I've lived a long life. Born on January 25th, l923, I have racked up many memories - many of them as a toddler, a young girl and then a woman in Victoria. I've expanded a lot - and so has Victoria!
My first real memory was when I was about two years old, walking with my mum on that stretch of sidewalk we called The Causeway. I don't know if it is still called that by the locals, but it is the strip along the harbour from where the old Princess ships - the Joan, Marguerite and Kathleen - used to dock opposite the Legislative Buildings, and along in front of the Empress. I can remember stopping, crying and begging my mum to carry me for what looked like miles ahead. I was surprised when I returned to Victoria and found The Causeway was only two-blocks long.
The next clear memory is my father throwing me in the deep end of the swimming pool at Crystal Gardens. He had to rescue me from the bottom, and I've never dived since. Crystal Gardens was a magical place with its domed, glass roof and tropical plants, where exotic birds flew free from one tree to another on the steamy interior while old, well-bred, Victoria society ladies gossiped and sipped tea.
Another memory, still vivid, was at Terry's, maybe a drugstore, located at the southwest corner of Douglas and Fort Streets in the '30s. Terry's served the best ice cream in town and their cane tables and chairs were where mums and their kids met. One day, when I was about seven years old, I guess I was fooling around, and tipped my chair backwards and got my neck caught in the cane loop, which comprised the back of the chair. I screamed bloody murder and so did my mum and, finally, the proprietor had to use a saw to release me.

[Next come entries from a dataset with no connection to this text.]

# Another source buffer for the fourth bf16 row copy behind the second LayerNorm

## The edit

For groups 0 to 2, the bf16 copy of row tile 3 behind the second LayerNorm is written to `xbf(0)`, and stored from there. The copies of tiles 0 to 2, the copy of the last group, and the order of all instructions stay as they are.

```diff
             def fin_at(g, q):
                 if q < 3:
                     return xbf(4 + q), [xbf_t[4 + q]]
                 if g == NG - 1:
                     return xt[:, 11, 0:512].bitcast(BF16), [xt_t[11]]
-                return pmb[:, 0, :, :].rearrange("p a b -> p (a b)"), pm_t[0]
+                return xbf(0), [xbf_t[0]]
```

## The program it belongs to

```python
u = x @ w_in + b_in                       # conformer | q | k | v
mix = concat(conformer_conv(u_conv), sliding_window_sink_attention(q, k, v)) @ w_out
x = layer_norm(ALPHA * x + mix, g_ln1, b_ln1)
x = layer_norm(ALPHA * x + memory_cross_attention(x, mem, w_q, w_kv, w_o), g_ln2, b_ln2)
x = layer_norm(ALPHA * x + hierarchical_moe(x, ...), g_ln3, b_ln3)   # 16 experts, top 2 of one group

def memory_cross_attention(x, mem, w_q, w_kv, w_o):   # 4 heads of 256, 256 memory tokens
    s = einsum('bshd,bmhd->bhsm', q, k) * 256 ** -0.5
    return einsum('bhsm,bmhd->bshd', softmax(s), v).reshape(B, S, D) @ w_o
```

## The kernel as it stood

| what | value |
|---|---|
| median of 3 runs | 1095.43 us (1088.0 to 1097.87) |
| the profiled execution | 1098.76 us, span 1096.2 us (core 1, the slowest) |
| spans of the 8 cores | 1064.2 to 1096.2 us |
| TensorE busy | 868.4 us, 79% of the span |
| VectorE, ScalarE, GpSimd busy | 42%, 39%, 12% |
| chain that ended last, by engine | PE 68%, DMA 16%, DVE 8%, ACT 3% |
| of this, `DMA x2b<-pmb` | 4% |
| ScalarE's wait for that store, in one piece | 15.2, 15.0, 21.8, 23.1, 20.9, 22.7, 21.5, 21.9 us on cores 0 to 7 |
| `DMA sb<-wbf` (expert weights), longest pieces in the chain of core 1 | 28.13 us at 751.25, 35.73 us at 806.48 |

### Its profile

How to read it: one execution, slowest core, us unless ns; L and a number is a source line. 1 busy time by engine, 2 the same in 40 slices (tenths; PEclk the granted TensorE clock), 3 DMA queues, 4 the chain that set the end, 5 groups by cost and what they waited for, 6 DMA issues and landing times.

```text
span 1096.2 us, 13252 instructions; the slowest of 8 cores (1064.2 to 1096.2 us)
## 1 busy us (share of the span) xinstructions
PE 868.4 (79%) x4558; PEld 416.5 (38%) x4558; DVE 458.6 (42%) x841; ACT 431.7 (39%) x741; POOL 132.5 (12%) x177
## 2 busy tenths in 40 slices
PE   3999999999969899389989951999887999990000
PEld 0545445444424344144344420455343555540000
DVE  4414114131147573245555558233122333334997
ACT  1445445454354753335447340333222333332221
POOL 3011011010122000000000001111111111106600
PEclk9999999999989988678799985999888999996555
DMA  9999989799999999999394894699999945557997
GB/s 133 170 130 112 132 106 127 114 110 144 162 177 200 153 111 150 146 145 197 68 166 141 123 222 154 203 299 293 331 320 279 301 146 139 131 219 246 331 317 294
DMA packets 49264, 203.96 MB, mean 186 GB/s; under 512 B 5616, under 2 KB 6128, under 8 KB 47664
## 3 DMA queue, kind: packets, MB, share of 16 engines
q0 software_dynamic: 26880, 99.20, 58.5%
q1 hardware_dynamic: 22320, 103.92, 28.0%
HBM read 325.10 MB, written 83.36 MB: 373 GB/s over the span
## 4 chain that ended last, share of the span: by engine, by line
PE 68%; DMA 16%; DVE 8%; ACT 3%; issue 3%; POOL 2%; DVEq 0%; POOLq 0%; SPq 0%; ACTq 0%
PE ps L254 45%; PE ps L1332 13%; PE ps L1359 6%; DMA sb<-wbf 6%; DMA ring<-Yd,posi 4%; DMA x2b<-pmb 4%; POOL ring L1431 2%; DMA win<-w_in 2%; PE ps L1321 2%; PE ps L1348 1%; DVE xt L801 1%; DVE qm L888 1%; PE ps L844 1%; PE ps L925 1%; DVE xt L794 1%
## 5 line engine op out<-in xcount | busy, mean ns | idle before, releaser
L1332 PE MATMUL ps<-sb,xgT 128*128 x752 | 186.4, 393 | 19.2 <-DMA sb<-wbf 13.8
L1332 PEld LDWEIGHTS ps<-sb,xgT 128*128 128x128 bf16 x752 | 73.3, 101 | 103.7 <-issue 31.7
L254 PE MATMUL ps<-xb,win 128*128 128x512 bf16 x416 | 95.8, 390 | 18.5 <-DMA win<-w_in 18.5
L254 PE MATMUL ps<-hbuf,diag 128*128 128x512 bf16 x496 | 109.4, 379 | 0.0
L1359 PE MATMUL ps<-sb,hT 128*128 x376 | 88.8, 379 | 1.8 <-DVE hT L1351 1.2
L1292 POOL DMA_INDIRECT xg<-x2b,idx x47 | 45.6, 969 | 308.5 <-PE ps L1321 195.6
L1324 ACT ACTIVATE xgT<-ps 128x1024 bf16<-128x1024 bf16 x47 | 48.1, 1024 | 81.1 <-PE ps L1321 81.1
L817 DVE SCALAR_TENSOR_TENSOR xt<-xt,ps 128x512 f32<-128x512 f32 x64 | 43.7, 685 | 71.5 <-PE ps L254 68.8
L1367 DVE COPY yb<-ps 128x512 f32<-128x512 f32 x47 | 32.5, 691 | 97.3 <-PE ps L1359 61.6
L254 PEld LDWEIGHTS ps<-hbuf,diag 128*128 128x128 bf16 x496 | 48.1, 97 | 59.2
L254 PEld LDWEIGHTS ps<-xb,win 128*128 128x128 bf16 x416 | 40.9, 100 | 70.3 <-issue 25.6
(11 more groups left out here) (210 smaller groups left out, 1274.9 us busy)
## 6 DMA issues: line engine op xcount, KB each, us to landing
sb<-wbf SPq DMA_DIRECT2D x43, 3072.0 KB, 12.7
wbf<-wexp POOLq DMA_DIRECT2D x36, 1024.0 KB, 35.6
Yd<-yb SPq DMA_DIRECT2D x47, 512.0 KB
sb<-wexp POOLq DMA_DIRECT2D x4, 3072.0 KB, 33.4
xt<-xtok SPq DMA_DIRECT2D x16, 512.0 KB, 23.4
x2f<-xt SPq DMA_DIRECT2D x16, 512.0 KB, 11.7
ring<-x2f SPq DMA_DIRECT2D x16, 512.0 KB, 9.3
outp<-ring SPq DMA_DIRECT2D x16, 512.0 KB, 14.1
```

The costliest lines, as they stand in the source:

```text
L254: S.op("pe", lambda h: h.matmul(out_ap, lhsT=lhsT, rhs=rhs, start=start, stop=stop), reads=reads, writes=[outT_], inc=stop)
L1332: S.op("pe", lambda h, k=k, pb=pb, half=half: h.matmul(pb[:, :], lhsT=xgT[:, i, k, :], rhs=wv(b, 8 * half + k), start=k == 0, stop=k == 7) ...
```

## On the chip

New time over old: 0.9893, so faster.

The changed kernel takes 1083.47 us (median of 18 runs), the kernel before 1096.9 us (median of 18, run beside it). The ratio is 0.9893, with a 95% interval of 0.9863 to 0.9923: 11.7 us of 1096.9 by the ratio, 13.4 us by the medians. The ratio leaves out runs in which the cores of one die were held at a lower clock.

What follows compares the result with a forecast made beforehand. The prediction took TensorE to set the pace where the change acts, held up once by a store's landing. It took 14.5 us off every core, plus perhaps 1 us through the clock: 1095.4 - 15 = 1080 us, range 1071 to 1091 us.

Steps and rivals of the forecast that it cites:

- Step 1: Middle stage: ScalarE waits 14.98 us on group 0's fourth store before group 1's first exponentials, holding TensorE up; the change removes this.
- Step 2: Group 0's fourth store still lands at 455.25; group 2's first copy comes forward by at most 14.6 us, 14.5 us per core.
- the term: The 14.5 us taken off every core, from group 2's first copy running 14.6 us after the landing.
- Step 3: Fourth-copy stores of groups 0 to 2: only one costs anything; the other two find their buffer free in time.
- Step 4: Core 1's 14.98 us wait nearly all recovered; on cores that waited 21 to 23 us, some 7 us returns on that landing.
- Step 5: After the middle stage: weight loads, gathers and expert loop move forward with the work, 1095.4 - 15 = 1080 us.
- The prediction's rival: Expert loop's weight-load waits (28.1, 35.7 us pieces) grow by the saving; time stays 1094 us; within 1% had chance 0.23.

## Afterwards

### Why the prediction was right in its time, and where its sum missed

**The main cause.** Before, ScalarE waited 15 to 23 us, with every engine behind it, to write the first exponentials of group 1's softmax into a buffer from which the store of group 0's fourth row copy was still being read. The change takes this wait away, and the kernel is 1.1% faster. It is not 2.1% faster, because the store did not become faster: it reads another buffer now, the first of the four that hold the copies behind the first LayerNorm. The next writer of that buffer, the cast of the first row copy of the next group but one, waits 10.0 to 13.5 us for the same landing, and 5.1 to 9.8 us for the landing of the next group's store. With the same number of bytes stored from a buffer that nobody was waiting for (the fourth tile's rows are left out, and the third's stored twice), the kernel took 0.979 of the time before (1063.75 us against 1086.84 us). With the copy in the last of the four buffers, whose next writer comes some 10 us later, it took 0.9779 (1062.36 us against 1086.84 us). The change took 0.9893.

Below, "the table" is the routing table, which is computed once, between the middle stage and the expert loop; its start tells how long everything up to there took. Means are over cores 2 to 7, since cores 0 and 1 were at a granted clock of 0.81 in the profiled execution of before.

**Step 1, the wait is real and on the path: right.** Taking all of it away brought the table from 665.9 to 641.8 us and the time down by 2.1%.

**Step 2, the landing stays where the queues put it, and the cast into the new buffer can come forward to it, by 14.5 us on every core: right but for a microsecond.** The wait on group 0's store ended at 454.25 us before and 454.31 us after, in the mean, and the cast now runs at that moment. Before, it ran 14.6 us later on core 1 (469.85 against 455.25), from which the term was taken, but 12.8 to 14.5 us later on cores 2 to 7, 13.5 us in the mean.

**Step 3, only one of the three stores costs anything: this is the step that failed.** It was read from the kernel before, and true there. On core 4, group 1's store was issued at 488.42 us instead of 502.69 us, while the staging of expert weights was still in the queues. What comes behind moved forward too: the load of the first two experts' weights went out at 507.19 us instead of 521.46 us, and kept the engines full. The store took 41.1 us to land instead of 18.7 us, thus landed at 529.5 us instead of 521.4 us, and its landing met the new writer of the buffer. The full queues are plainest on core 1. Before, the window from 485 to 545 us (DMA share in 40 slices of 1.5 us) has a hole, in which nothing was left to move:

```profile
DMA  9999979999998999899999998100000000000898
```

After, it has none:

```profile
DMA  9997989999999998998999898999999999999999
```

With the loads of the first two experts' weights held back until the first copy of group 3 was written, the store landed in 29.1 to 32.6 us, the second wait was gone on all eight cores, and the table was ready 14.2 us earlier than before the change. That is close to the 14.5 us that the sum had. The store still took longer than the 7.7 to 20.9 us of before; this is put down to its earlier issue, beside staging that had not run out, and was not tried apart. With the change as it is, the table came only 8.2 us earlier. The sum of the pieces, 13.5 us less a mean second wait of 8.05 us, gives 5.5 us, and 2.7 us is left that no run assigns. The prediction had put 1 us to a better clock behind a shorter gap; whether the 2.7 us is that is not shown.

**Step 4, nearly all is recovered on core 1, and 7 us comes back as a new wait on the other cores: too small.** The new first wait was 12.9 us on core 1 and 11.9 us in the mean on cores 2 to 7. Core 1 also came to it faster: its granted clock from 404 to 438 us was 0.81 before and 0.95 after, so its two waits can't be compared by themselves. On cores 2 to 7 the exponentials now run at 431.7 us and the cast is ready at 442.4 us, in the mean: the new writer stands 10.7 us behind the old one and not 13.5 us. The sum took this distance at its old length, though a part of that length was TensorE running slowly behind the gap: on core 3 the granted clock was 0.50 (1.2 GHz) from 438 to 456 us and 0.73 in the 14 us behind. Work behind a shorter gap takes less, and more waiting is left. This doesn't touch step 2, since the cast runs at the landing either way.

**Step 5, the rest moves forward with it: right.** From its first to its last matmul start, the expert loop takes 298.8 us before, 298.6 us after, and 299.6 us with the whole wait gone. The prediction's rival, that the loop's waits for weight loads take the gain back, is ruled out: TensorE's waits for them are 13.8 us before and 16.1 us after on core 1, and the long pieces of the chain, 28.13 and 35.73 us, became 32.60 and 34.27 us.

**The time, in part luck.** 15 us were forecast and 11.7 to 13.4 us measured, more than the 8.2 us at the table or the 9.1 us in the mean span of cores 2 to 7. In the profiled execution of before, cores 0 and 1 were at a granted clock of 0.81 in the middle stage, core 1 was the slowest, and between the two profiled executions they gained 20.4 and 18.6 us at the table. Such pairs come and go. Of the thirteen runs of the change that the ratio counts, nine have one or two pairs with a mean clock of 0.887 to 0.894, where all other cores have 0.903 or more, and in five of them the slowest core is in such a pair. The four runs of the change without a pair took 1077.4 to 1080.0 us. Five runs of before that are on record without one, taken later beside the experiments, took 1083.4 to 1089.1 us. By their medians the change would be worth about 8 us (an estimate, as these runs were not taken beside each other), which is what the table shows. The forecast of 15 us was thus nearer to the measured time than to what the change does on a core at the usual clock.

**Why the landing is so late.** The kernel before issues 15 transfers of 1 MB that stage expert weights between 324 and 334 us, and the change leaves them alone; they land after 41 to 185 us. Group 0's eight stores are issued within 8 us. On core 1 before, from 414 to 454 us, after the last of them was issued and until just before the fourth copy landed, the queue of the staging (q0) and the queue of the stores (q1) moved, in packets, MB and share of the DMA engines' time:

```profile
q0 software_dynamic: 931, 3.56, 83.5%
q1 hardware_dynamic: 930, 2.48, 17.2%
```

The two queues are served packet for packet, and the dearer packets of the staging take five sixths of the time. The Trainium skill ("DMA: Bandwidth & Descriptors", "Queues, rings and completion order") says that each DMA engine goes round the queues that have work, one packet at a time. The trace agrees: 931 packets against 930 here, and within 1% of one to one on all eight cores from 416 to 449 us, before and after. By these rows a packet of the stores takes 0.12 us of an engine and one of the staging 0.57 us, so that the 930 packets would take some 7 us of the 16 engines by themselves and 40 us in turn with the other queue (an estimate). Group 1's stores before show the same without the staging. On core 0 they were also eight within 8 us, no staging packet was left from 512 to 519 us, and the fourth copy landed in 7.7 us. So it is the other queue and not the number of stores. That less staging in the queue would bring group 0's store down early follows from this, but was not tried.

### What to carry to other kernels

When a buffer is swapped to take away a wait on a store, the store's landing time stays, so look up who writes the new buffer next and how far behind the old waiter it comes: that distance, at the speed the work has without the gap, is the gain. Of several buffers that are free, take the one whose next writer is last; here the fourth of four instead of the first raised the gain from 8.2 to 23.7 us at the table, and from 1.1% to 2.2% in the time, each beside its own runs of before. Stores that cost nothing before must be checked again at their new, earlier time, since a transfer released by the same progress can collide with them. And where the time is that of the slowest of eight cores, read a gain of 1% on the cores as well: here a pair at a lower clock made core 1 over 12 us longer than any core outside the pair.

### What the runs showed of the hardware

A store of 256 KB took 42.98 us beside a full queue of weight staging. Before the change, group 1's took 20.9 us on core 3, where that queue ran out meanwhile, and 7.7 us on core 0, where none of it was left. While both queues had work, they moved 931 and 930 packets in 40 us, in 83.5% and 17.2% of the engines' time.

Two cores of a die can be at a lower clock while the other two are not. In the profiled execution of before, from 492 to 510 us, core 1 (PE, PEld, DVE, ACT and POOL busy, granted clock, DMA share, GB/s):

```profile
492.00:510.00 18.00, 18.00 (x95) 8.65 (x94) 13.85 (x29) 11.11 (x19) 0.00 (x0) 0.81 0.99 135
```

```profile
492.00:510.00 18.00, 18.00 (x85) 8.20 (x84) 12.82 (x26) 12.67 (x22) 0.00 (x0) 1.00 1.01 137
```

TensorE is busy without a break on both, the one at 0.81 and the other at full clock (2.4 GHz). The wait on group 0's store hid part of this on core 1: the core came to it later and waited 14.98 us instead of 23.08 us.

I started school at Bank Street School and then went to the Willows, where in Grade 4, I had a teacher called Miss Tobin. I can still see the dress she was wearing that fateful day. During an exam, I copied an answer from the girl across the aisle. I felt so guilty I told Miss Tobin that I had cheated. She said I was such an honest little girl she wouldn't punish me and, hence, committed me to a lifetime of honesty. Wise teachers can make a huge impact on their pupils!
Then we moved to Fairfield to an apartment at the northwest corner of Linden and May Streets, and I attended Sir James Douglas School.
Mum worked, so I spent a lot of time in Beacon Hill Park. One day, the dogcatcher was chasing a large brown curly-coated Irish water spaniel, which was bent on catching a duck. I'm sure God forgave me my fib when I told the dogcatcher it was my dog and I would take it home immediately.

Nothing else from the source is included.